The paper focuses on analyzing and experimenting with the scaling behaviors of two specific instances of compound AI systems, though there are many other types. The experiments are conducted on relatively objective language tasks for ease of evaluation. It remains an open question how performance scales on more subjective tasks, such as generating poems and writing essays. Another open problem is how to predict the difficulty of queries without actually querying the language models.

作者回复

2024-08-07

We thank the reviewer for the helpful feedback and support of our paper! We have addressed the questions as follows.

Are there methods beyond Vote and Vote-Filter that can be applied here? Can this approach generalize if difficulties are probabilistic to begin with?: Thanks for bringing up this point. We indeed believe that our methods can apply beyond just Vote and Vote-Filter. We chose to focus on those two systems because … [paste] … We have in mind to do some followup work on more complex systems. One example is Ranking-Vote: Each LLM call provides a ranking of possible answers, and then we perform ranking aggregation (e.g., Borda count) to produce a final answer. Here it’s indeed important to consider probabilistic query difficulty. The effect will be significant because while in Vote and Vote-Filter we have a law of large numbers that governs the resulting prediction (polarizing the difficulty to a binary easy or had), in more complex models, we expect that the full distribution of query difficulty over a dataset will impact model performance.

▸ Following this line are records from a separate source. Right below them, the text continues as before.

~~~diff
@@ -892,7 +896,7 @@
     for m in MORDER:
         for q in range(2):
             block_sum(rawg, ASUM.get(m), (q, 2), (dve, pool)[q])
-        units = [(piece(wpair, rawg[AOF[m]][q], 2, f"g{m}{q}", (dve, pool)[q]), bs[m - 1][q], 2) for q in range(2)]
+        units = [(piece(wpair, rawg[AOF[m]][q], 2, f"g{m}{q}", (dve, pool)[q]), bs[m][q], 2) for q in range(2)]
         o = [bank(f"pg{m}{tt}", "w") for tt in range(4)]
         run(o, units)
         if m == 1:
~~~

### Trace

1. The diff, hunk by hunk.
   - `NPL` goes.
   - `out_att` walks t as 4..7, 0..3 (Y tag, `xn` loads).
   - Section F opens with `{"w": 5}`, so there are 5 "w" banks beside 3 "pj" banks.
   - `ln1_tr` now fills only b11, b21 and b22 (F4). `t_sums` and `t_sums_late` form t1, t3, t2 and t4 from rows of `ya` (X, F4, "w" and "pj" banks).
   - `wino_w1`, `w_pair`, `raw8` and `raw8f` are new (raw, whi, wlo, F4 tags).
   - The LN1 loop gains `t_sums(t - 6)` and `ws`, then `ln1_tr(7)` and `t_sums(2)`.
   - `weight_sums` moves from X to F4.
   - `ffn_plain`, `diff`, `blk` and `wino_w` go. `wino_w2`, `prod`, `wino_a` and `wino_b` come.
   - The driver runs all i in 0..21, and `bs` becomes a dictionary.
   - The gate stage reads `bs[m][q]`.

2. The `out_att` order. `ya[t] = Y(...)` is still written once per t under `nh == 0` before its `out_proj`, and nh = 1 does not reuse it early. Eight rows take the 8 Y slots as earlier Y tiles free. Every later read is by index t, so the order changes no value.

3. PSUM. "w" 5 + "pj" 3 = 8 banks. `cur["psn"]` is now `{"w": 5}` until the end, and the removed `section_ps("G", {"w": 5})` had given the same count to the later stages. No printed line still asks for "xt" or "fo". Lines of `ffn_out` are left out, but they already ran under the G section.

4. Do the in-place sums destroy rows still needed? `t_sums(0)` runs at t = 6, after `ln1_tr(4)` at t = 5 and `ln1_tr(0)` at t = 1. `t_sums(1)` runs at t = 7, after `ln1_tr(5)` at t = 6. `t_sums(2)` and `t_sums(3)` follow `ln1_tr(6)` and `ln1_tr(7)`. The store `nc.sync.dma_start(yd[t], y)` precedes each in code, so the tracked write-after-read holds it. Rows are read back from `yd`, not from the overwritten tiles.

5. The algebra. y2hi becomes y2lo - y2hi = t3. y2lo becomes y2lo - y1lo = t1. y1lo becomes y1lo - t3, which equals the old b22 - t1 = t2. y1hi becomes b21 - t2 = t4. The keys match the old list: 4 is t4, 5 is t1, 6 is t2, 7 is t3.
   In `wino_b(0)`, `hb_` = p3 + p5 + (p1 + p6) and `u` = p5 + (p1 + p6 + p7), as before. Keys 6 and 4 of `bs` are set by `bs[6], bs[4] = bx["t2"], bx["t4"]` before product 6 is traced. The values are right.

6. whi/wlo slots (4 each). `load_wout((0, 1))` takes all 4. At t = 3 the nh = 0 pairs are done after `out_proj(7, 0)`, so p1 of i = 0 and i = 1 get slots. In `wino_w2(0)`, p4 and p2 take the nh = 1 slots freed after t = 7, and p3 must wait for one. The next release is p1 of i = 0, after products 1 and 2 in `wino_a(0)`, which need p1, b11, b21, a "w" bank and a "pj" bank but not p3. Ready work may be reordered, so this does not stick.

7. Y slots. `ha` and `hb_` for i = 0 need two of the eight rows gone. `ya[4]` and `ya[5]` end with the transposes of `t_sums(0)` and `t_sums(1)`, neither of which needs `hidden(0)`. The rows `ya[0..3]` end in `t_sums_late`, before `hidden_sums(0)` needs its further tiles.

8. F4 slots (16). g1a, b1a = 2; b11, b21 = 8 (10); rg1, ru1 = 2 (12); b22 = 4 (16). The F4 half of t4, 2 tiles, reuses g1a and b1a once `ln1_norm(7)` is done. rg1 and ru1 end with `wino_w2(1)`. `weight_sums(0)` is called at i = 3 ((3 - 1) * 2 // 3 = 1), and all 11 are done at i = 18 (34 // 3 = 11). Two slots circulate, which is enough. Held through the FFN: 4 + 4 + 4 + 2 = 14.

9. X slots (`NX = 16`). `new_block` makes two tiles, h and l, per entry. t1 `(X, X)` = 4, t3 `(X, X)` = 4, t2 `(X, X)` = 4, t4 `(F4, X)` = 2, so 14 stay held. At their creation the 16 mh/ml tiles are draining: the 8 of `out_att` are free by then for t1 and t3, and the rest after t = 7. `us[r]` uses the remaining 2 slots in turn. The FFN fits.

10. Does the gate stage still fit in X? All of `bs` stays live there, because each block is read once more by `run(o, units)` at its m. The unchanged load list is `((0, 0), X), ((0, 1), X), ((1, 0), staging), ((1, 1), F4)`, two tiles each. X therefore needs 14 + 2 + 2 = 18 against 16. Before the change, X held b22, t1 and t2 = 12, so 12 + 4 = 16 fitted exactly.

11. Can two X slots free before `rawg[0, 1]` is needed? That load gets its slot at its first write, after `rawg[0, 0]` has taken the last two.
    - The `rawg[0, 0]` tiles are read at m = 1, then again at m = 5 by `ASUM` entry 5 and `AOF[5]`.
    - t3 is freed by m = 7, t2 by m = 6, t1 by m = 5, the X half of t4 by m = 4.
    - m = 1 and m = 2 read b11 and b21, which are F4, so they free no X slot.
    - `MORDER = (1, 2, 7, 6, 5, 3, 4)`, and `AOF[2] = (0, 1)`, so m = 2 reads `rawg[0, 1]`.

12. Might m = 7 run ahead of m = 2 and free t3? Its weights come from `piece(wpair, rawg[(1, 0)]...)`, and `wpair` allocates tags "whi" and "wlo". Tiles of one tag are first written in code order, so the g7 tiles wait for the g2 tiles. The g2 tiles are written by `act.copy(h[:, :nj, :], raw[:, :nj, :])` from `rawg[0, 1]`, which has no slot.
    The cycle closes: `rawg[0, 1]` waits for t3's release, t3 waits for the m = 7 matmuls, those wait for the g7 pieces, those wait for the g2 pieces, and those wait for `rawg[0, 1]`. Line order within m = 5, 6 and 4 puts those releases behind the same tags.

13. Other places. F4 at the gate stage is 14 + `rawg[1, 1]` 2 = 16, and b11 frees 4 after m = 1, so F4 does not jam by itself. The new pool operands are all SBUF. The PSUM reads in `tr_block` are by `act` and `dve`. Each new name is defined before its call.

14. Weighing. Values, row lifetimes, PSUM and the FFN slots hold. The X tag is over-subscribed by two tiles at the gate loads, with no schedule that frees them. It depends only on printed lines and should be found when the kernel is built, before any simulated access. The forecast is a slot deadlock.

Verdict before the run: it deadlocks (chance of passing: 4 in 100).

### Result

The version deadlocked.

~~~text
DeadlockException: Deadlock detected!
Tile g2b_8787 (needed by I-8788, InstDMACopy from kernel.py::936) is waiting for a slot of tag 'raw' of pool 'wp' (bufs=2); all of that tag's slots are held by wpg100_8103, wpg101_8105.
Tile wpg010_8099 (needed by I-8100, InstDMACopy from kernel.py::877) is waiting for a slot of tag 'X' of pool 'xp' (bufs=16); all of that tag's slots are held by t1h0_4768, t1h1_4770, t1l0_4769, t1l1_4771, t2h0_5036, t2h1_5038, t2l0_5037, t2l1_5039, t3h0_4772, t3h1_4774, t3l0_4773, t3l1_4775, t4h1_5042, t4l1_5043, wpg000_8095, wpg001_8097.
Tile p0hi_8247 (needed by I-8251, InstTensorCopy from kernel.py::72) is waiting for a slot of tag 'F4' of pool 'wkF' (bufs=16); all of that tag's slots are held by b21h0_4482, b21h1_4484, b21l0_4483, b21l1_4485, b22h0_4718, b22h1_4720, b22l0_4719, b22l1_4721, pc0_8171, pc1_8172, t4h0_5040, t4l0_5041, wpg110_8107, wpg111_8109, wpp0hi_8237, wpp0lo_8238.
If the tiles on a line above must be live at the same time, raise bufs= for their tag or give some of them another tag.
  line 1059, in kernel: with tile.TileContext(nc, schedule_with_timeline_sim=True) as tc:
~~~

Can this approach generalize if difficulties are probabilistic to begin with?: Yes. For example, one might take a Bayesian view: difficulties can be initially quantified as a prior distribution, and invoking more LLM calls offers a more accurate estimation of the posterior.

作者回复

2024-08-07

We thank all reviewers for their feedback! Please find our answers and clarifications in the individual responses.

最终决定Accept (poster)

2024-09-25

Increasingly, systems designed to perform natural language tasks aggregate outputs from multiple calls to LLMs. This work asks an incisive question about such approaches: What is the relationship between the number of LM calls and systems performance? Intriguingly, in the straightforward case of multiple choice QA, this relationship is non-monotonic. In addition to this empirical finding, the authors provide a formalism to analyze LLM calls and offer a heuristic for the optimal number of calls to make for a task (estimated on the basis of a small number of queries).

The biggest weakness of the work is that the empirical evaluation is somewhat limited here, as it is restricted to multiple choice QA datasets. Nonetheless, there was a consensus amongst reviewers that the question being raised and the initial empirical evaluation (as well as formalism) on offer is likely of broad interest to the community, and may provoke discussion and follow-up work.